» Task: All that is needed is a count of the lines in this data that contain the word "bhjd".

(Items listed in a dataset)

○ ○ ○ ○ ○ ○ ○

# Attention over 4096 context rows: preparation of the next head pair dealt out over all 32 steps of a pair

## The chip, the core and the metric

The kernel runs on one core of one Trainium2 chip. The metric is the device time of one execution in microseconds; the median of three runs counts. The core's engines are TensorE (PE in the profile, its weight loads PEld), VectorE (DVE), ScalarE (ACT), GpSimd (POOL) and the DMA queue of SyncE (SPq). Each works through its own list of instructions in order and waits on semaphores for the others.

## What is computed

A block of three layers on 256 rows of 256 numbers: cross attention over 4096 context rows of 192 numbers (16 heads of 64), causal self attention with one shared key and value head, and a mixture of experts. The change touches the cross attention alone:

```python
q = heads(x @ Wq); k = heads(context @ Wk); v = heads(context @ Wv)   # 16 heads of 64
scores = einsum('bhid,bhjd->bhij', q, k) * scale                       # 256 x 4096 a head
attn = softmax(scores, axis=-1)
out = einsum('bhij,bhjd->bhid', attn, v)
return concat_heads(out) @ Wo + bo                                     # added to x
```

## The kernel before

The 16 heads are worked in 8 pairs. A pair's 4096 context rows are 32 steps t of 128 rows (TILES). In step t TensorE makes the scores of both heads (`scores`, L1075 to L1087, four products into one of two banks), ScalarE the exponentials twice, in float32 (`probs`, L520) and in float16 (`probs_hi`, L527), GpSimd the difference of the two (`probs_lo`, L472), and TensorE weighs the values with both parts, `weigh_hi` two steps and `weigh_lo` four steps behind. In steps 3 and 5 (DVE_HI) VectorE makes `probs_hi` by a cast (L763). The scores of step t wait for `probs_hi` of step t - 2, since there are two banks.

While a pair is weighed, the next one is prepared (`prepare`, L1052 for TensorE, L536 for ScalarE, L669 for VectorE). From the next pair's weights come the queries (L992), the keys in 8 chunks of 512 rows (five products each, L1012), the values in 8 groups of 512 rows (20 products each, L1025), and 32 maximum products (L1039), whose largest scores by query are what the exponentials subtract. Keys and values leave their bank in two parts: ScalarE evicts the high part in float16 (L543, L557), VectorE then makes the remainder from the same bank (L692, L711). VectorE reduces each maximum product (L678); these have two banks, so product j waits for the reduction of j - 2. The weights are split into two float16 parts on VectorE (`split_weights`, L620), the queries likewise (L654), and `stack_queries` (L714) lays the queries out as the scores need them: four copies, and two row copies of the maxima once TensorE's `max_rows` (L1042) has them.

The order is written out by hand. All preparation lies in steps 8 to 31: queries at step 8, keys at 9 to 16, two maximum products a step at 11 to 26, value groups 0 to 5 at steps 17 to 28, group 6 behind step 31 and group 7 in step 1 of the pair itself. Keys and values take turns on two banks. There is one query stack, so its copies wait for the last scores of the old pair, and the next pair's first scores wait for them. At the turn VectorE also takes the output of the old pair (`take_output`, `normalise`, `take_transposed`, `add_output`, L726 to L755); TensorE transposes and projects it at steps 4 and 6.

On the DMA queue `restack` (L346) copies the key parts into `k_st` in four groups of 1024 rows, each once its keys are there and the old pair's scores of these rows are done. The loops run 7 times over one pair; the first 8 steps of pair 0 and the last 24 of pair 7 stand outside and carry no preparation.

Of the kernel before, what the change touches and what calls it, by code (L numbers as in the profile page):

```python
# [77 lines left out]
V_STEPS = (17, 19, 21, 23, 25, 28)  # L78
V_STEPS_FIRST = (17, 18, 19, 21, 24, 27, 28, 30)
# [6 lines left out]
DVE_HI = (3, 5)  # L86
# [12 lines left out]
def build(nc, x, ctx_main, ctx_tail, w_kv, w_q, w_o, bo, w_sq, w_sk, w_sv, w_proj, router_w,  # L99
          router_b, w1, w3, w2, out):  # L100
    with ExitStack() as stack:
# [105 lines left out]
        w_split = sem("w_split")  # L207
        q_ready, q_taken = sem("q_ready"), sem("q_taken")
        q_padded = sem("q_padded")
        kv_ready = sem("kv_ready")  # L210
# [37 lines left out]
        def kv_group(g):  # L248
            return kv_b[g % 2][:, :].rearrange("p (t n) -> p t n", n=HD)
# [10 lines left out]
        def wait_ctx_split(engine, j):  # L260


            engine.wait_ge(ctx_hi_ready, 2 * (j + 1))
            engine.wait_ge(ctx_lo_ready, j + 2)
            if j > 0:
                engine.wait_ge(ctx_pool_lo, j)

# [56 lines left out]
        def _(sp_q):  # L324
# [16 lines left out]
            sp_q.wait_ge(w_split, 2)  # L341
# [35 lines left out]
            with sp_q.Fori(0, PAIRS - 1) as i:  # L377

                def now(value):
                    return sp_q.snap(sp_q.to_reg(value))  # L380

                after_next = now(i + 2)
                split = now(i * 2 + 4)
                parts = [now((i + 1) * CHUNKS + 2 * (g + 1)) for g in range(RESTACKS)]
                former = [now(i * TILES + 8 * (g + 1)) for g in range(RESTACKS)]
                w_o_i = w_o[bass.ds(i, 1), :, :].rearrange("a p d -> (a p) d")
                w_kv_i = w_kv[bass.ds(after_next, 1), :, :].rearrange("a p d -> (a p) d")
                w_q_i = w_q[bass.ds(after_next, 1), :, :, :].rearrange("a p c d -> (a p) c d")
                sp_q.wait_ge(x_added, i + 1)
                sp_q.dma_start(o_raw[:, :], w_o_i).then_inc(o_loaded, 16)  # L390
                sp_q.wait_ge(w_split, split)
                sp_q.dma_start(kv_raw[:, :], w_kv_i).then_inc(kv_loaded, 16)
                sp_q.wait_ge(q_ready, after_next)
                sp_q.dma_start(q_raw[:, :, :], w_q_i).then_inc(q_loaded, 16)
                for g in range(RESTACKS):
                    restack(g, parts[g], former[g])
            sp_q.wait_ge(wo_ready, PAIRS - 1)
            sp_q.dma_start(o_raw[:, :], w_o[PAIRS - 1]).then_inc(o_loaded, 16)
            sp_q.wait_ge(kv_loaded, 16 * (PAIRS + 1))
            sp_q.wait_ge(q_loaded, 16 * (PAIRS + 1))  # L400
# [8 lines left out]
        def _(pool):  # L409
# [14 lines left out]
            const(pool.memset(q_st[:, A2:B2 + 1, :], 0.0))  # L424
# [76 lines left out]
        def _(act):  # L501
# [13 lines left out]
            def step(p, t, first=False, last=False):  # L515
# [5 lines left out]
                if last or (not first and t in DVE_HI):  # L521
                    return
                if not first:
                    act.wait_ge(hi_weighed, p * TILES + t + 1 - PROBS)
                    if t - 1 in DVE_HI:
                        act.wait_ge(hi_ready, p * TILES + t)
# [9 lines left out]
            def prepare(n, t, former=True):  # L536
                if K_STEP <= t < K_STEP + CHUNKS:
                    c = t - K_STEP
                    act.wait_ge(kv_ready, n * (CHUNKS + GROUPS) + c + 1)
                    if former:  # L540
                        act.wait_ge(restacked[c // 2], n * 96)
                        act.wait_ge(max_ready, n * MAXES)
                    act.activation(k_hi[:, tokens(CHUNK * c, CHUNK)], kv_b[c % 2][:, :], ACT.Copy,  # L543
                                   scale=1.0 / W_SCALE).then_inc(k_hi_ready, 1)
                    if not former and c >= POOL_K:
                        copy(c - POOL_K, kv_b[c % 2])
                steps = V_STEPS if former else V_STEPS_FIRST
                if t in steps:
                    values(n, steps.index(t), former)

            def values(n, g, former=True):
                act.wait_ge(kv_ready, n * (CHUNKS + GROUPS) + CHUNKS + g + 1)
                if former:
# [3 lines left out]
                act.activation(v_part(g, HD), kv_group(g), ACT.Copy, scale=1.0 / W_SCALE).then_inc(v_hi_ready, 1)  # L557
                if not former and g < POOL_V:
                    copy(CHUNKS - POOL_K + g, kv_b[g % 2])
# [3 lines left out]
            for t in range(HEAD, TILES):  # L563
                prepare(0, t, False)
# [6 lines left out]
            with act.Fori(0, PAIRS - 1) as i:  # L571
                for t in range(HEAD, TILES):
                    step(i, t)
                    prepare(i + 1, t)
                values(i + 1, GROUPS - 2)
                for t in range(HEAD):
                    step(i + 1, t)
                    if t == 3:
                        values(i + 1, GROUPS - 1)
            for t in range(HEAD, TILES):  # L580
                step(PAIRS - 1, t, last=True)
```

○ ○ ○ ○ ○ ○ ○

» Solved exercise: 2